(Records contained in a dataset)
+--

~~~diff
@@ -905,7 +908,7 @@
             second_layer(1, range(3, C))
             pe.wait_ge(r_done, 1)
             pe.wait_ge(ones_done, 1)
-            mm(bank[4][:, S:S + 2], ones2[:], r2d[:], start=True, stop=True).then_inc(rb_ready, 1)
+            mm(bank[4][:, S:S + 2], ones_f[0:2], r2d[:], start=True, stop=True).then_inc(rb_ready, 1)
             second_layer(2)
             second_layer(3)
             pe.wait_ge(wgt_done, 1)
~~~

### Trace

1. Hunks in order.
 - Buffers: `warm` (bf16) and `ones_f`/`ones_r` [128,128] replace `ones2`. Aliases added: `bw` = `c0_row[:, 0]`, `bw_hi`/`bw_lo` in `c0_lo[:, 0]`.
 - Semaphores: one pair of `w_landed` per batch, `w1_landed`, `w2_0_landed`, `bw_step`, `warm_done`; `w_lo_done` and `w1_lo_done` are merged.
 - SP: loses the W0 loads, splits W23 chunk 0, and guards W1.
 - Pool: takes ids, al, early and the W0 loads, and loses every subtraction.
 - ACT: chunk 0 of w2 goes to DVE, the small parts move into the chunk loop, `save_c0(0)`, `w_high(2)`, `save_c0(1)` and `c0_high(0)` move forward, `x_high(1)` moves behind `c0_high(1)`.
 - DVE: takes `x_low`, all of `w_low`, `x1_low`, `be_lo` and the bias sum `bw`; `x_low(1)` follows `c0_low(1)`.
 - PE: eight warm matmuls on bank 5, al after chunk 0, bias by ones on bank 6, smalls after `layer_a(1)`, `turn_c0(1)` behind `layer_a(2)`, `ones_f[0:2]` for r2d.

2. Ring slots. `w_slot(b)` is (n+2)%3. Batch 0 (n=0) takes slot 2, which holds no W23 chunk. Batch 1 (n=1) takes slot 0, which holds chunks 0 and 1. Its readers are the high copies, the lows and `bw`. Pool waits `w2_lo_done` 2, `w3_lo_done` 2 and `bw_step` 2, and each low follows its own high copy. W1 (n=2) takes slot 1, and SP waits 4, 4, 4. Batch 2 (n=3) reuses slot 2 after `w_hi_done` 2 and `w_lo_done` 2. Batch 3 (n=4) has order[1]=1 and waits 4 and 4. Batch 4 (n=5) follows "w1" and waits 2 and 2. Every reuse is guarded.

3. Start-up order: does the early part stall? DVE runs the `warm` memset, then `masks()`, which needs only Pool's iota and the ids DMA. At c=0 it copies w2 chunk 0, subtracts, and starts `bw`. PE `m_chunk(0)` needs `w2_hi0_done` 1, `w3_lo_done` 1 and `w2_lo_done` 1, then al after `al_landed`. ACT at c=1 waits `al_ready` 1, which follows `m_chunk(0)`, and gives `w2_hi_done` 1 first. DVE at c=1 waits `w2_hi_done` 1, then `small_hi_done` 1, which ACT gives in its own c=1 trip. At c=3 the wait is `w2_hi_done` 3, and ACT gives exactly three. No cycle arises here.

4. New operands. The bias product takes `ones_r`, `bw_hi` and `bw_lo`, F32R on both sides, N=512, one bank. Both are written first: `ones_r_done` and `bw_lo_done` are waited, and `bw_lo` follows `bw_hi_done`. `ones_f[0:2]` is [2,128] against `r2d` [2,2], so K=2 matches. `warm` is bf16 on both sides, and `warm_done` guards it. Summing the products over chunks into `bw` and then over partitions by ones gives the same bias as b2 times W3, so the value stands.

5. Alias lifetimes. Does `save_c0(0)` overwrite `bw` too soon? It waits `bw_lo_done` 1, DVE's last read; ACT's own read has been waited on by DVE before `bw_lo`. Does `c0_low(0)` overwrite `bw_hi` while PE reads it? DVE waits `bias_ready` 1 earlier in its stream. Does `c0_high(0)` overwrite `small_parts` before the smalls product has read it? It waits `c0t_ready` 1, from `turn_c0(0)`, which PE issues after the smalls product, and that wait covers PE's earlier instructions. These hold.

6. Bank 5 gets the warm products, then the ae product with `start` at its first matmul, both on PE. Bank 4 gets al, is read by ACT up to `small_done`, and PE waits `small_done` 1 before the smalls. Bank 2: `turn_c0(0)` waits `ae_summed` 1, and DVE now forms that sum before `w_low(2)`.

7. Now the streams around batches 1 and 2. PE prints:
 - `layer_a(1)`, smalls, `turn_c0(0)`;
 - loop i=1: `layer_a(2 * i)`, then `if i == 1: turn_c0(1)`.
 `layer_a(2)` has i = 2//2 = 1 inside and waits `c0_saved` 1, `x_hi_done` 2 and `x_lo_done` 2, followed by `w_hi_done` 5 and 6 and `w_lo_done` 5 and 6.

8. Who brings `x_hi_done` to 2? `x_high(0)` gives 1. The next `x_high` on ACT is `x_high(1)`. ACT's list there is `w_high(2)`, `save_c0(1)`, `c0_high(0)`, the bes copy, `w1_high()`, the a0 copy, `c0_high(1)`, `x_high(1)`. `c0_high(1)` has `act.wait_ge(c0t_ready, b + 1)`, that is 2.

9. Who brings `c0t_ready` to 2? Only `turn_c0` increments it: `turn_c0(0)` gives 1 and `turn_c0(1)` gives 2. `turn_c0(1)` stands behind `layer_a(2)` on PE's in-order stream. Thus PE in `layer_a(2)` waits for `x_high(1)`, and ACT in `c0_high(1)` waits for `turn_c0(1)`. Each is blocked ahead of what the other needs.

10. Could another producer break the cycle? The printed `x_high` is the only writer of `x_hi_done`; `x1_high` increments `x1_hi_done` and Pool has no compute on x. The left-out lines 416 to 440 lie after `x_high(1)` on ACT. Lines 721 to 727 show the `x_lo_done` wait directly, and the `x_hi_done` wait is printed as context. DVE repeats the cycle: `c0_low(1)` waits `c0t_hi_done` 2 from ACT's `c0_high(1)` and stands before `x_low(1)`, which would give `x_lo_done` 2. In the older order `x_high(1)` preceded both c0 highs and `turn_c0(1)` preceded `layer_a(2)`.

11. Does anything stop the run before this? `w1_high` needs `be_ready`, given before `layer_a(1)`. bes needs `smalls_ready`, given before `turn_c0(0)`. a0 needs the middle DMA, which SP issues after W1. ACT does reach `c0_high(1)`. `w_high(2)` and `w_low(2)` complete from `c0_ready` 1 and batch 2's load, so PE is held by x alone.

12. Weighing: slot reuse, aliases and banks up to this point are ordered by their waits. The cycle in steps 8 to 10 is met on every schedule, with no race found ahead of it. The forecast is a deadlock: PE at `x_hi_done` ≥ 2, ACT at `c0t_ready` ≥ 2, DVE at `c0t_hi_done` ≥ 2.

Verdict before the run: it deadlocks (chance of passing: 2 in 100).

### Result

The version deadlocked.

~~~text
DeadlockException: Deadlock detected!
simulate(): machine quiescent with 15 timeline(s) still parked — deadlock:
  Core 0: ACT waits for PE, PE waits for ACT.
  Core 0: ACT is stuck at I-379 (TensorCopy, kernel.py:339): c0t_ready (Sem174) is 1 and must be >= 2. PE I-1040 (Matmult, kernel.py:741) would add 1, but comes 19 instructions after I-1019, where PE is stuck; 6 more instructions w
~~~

+--

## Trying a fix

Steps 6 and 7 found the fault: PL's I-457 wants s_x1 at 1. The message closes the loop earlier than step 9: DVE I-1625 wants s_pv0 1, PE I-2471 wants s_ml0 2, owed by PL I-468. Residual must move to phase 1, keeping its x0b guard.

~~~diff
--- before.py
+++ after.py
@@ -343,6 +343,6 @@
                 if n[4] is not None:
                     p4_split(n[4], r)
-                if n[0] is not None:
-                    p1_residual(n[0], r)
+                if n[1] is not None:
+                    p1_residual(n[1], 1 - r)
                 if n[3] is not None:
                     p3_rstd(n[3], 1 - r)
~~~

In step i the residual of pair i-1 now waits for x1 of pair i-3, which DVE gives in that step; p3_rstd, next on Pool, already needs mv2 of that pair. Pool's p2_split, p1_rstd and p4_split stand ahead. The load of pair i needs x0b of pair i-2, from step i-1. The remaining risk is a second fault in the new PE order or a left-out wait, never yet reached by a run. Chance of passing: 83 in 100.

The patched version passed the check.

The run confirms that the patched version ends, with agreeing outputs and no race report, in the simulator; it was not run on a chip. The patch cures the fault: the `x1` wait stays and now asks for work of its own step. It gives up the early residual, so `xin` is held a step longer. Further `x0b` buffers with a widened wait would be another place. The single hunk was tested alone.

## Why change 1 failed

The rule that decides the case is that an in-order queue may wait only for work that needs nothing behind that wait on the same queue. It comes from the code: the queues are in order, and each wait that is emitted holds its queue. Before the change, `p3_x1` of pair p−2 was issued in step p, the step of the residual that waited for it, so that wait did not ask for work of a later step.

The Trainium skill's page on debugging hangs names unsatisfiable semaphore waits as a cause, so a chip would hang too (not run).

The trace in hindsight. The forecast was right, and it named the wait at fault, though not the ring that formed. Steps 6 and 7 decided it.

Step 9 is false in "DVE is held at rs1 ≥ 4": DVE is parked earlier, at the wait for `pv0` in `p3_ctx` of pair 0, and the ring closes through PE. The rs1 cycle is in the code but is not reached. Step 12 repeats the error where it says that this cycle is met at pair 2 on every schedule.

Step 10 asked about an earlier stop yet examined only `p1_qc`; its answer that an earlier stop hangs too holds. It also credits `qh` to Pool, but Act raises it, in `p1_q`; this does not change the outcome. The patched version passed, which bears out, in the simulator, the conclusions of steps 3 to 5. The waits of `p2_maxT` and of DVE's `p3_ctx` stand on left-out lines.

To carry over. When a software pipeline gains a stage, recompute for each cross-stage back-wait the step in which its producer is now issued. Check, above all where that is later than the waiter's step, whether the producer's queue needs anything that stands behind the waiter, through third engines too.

+--

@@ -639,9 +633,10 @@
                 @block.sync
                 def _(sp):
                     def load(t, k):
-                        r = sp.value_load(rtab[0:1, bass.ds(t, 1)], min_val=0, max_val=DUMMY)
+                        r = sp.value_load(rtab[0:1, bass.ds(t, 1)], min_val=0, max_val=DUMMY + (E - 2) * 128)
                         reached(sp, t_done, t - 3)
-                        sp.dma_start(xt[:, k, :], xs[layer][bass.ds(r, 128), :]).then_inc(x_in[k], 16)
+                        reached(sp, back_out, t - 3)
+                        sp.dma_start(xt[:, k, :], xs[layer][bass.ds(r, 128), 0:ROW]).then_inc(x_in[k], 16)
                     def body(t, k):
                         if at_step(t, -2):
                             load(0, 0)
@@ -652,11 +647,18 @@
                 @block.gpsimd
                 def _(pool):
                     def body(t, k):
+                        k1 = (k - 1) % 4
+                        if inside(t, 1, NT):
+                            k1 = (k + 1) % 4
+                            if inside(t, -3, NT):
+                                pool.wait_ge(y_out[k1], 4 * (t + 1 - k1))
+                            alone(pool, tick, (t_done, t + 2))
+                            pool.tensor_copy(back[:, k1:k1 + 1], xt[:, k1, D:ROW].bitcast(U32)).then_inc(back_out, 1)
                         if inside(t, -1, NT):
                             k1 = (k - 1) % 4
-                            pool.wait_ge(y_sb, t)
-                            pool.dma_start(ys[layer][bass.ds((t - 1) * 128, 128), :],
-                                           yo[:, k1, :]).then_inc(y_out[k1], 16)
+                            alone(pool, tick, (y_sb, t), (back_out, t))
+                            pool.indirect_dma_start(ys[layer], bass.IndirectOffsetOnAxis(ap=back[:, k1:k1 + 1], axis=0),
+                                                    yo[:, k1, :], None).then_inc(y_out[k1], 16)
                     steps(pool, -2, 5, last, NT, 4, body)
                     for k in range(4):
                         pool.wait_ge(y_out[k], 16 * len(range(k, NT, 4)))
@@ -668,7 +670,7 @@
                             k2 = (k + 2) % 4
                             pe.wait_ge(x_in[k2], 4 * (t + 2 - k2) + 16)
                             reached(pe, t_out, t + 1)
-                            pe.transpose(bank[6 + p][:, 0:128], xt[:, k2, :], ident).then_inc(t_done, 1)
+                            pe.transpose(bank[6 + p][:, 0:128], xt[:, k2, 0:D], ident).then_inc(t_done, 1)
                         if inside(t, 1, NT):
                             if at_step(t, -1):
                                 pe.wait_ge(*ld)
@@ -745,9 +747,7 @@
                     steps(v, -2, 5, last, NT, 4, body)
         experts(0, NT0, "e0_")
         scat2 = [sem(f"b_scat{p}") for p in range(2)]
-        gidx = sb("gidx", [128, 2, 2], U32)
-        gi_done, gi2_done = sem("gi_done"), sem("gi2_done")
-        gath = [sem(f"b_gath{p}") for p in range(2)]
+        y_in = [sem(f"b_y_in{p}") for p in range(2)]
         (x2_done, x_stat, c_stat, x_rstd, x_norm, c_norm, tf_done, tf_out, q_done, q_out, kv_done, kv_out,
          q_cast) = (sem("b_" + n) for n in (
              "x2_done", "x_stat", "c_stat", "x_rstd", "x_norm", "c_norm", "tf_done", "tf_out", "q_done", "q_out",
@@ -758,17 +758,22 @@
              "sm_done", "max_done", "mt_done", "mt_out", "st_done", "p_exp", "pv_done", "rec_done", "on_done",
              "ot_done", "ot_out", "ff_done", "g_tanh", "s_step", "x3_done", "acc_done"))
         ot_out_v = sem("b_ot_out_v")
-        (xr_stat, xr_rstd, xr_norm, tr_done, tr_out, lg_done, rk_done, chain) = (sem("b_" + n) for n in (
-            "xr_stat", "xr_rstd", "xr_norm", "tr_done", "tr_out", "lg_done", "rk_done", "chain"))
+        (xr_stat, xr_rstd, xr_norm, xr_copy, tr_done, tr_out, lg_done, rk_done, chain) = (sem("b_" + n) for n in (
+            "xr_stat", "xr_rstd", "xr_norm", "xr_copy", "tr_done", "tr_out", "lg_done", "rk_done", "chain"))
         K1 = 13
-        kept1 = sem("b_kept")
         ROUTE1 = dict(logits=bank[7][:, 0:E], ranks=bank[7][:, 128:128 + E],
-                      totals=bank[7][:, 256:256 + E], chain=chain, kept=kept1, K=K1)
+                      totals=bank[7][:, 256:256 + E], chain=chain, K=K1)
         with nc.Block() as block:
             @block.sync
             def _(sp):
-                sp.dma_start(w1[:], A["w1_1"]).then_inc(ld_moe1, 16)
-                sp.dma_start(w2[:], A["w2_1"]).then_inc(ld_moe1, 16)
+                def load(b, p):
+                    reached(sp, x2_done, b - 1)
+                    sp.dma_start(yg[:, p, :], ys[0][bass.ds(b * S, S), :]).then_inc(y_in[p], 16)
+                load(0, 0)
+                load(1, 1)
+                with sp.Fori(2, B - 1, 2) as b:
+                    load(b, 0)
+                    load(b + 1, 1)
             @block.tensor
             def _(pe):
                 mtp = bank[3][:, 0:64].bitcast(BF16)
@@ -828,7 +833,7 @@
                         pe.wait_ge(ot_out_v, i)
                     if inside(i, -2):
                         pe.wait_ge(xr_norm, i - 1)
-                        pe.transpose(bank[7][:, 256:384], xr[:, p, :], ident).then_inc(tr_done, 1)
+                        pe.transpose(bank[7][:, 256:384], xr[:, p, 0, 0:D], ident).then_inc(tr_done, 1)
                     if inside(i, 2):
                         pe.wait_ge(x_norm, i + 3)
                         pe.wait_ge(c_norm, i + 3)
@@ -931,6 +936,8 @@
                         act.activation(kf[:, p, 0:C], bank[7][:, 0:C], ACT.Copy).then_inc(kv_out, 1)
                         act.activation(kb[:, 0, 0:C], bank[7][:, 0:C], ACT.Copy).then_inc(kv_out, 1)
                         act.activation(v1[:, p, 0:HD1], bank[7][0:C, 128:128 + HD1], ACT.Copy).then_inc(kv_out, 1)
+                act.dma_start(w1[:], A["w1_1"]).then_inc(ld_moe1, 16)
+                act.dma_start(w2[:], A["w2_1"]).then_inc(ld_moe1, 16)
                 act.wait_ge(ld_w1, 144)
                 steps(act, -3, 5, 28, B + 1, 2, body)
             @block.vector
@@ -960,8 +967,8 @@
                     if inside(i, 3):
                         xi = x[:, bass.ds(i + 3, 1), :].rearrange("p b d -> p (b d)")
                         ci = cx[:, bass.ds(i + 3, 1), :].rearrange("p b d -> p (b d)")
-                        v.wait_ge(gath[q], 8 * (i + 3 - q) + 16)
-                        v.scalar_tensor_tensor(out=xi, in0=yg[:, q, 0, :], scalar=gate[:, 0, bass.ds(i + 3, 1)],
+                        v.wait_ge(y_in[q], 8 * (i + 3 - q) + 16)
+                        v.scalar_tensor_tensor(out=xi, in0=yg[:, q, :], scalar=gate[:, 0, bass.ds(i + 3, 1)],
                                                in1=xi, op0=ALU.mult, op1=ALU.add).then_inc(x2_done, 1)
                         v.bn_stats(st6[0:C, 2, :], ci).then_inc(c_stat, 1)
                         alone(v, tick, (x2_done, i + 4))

+--

Exercise
Starting at the line that has "7. Now the streams" and ending at the line that has "10. Could another", please write out the lines above exactly, leaving out all others.

Exercise answer
7. Now the streams around batches 1 and 2. PE prints:
 - `layer_a(1)`, smalls, `turn_c0(0)`;
 - loop i=1: `layer_a(2 * i)`, then `if i == 1: turn_c0(1)`.
 `layer_a(2)` has i = 2//2 = 1 inside and waits `c0_saved` 1, `x_hi_done` 2 and `x_lo_done` 2, followed by `w_hi_done` 5 and 6 and `w_lo_done` 5 and 6.

8. Who brings `x_hi_done` to 2? `x_high(0)` gives 1. The next `x_high` on ACT is `x_high(1)`. ACT's list there is `w_high(2)`, `save_c0(1)`, `c0_high(0)`, the bes copy, `w1_high()`, the a0 copy, `c0_high(1)`, `x_high(1)`. `c0_high(1)` has `act.wait_ge(c0t_ready, b + 1)`, that is 2.

9. Who brings `c0t_ready` to 2? Only `turn_c0` increments it: `turn_c0(0)` gives 1 and `turn_c0(1)` gives 2. `turn_c0(1)` stands behind `layer_a(2)` on PE's in-order stream. Thus PE in `layer_a(2)` waits for `x_high(1)`, and ACT in `c0_high(1)` waits for `turn_c0(1)`. Each is blocked ahead of what the other needs.

10. Could another producer break the cycle? The printed `x_high` is the only writer of `x_hi_done`; `x1_high` increments `x1_hi_done` and Pool has no compute on x. The left-out lines 416 to 440 lie after `x_high(1)` on ACT. Lines 721 to 727 show the `x_lo_done` wait directly, and the `x_hi_done` wait is printed as context. DVE repeats the cycle: `c0_low(1)` waits `c0t_hi_done` 2 from ACT's `c0_high(1)` and stands before `x_low(1)`, which would give `x_lo_done` 2. In the older order `x_high(1)` preceded both c0 highs and `turn_c0(1)` preceded `layer_a(2)`.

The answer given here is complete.